Other Seminar

Leveraging Offline Data in Latent Decision Processes

Chinmaya KausikPhD Student, MathematicsUniversity of Michigan
WHERE:
1303 EECS BuildingMap
SHARE:

Abstract: In many sequential decision-making applications like recommender systems, training conversational agents, healthcare and education, we have a wealth of offline data of short trajectories that can be used to make offline decisions or accelerate online learning. However, it is crucial to account for unseen differences between users or environments in the offline data. Mixture/latent models of MDPs and bandits form a compelling model for this setting, and principled algorithms with end-to-end guarantees are needed. We discuss why it is challenging to work with unlabelled offline data, and present algorithms for both making conclusions offline and accelerating online learning. We discuss end-to-end guarantees and experiments for both sets of algorithms. This talk is based on two papers by the author, Learning Mixtures of Markov Chains and MDPs (Oral, ICML 2023) and Leveraging Offline Data in Linear Latent Bandits (Under Review, 2025).
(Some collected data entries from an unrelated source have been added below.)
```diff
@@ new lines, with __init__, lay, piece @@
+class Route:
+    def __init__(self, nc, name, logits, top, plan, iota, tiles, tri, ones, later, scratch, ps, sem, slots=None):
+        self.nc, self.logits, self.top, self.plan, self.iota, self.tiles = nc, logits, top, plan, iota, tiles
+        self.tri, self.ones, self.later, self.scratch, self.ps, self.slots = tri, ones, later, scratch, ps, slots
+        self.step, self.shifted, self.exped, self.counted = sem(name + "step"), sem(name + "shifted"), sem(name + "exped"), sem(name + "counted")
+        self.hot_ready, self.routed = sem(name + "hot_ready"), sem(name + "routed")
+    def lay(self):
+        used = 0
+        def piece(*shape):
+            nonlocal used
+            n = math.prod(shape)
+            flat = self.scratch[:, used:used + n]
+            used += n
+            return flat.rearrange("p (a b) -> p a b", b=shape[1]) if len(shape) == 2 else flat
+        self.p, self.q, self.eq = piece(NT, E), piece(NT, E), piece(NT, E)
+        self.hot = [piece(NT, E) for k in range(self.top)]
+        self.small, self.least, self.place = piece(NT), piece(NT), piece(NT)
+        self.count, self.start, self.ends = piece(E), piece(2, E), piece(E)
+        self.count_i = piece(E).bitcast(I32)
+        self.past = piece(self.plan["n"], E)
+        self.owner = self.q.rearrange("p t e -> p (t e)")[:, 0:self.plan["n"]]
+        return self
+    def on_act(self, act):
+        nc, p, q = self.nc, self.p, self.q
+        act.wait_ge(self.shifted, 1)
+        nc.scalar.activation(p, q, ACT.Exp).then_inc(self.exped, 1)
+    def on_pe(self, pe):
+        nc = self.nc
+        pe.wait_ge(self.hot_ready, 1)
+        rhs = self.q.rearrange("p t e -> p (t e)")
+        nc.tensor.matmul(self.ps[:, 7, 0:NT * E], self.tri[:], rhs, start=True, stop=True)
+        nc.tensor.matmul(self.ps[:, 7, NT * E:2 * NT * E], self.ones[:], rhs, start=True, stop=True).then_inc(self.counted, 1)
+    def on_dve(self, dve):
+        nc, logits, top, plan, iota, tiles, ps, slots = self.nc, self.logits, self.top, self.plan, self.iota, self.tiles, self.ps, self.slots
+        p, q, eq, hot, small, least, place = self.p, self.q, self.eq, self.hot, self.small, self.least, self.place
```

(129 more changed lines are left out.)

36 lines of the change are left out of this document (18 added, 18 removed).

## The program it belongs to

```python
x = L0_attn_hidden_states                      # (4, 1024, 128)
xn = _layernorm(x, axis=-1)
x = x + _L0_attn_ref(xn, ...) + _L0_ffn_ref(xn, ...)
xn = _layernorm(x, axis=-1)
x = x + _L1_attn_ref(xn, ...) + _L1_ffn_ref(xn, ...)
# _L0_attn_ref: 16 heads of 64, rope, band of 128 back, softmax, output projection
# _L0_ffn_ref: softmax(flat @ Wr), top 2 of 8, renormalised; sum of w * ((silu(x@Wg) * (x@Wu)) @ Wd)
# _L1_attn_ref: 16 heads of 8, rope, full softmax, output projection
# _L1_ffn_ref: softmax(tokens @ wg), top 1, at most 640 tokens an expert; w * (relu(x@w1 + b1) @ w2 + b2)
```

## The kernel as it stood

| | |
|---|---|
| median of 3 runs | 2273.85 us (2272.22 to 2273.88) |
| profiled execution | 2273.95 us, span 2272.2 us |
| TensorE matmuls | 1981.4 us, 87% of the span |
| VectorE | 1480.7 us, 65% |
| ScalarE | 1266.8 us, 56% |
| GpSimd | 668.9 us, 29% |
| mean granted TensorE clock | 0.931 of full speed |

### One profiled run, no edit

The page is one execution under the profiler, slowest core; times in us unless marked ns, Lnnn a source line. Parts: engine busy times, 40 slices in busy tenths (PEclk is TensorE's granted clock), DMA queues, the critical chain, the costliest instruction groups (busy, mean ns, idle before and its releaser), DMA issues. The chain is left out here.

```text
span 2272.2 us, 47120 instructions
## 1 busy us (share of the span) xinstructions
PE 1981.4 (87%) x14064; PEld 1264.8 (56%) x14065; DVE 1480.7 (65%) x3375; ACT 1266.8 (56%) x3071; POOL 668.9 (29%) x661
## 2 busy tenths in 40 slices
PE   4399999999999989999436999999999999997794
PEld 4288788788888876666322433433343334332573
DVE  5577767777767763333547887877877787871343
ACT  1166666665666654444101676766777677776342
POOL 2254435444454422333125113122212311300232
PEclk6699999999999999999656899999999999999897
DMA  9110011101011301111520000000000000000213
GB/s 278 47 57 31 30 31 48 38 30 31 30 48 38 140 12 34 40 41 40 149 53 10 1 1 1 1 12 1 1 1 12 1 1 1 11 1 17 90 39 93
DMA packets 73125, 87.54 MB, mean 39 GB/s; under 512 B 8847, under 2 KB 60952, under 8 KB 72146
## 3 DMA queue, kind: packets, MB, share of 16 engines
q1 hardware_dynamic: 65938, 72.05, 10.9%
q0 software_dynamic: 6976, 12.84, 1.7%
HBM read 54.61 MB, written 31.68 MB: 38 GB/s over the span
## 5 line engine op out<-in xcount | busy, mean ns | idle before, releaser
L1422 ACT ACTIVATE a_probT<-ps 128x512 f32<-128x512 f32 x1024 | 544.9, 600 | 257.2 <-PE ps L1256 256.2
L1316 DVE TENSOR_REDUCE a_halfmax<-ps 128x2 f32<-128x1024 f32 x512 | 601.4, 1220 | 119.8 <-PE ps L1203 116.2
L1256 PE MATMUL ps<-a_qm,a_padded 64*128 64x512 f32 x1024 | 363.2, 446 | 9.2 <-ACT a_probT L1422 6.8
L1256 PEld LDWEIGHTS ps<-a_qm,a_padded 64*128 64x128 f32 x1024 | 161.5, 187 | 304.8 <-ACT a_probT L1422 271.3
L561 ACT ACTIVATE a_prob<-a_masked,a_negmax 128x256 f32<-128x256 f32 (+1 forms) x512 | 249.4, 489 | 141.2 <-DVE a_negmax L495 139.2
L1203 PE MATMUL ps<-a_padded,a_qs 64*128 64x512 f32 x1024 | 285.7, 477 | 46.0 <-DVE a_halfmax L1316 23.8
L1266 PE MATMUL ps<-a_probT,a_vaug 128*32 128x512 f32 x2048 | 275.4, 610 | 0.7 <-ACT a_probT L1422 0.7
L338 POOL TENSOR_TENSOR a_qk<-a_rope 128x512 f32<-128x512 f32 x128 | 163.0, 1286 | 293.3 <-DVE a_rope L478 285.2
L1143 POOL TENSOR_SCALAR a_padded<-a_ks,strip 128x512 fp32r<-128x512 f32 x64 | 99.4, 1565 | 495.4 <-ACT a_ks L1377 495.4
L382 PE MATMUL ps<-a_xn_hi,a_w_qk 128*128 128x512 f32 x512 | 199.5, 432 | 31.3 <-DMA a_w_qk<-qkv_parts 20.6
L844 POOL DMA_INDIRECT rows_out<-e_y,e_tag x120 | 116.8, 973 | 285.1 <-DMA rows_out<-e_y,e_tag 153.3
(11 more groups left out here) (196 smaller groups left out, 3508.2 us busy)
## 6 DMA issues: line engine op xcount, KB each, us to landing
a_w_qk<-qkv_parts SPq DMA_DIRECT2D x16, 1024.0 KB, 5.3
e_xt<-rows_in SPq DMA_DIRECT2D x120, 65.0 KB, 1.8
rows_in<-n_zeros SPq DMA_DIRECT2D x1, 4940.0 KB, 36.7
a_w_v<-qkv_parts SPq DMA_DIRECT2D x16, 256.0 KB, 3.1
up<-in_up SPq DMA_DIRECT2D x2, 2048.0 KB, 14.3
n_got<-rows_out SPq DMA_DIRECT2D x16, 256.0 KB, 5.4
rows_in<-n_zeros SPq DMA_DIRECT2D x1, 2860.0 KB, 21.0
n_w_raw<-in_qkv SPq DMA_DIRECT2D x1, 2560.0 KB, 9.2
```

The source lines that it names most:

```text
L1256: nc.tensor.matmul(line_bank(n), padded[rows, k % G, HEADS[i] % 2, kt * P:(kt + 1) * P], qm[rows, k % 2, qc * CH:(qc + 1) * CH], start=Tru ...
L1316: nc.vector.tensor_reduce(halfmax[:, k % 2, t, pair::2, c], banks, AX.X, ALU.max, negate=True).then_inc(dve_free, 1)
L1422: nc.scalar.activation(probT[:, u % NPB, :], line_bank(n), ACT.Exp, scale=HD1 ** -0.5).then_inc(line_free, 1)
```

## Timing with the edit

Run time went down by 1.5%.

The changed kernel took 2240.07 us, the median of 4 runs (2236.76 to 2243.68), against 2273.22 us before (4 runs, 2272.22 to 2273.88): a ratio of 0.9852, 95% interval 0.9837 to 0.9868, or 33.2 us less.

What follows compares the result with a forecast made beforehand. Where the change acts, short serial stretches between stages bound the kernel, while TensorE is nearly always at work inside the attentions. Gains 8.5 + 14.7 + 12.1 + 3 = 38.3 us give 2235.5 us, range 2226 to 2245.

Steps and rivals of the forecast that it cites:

Bio: Chinmaya Kausik is a 4th year PhD student in mathematics at the University of Michigan. His research interests are in bridging theory and practice in reinforcement learning, bandits and sequential decision-making. His past work has focused on latent information/partial observability, offline data, denoising and preferential feedback. Previously, he was an undergraduate student in mathematics at the Indian Institute of Science. His research has been recognised by the Rackham International Student Fellowship.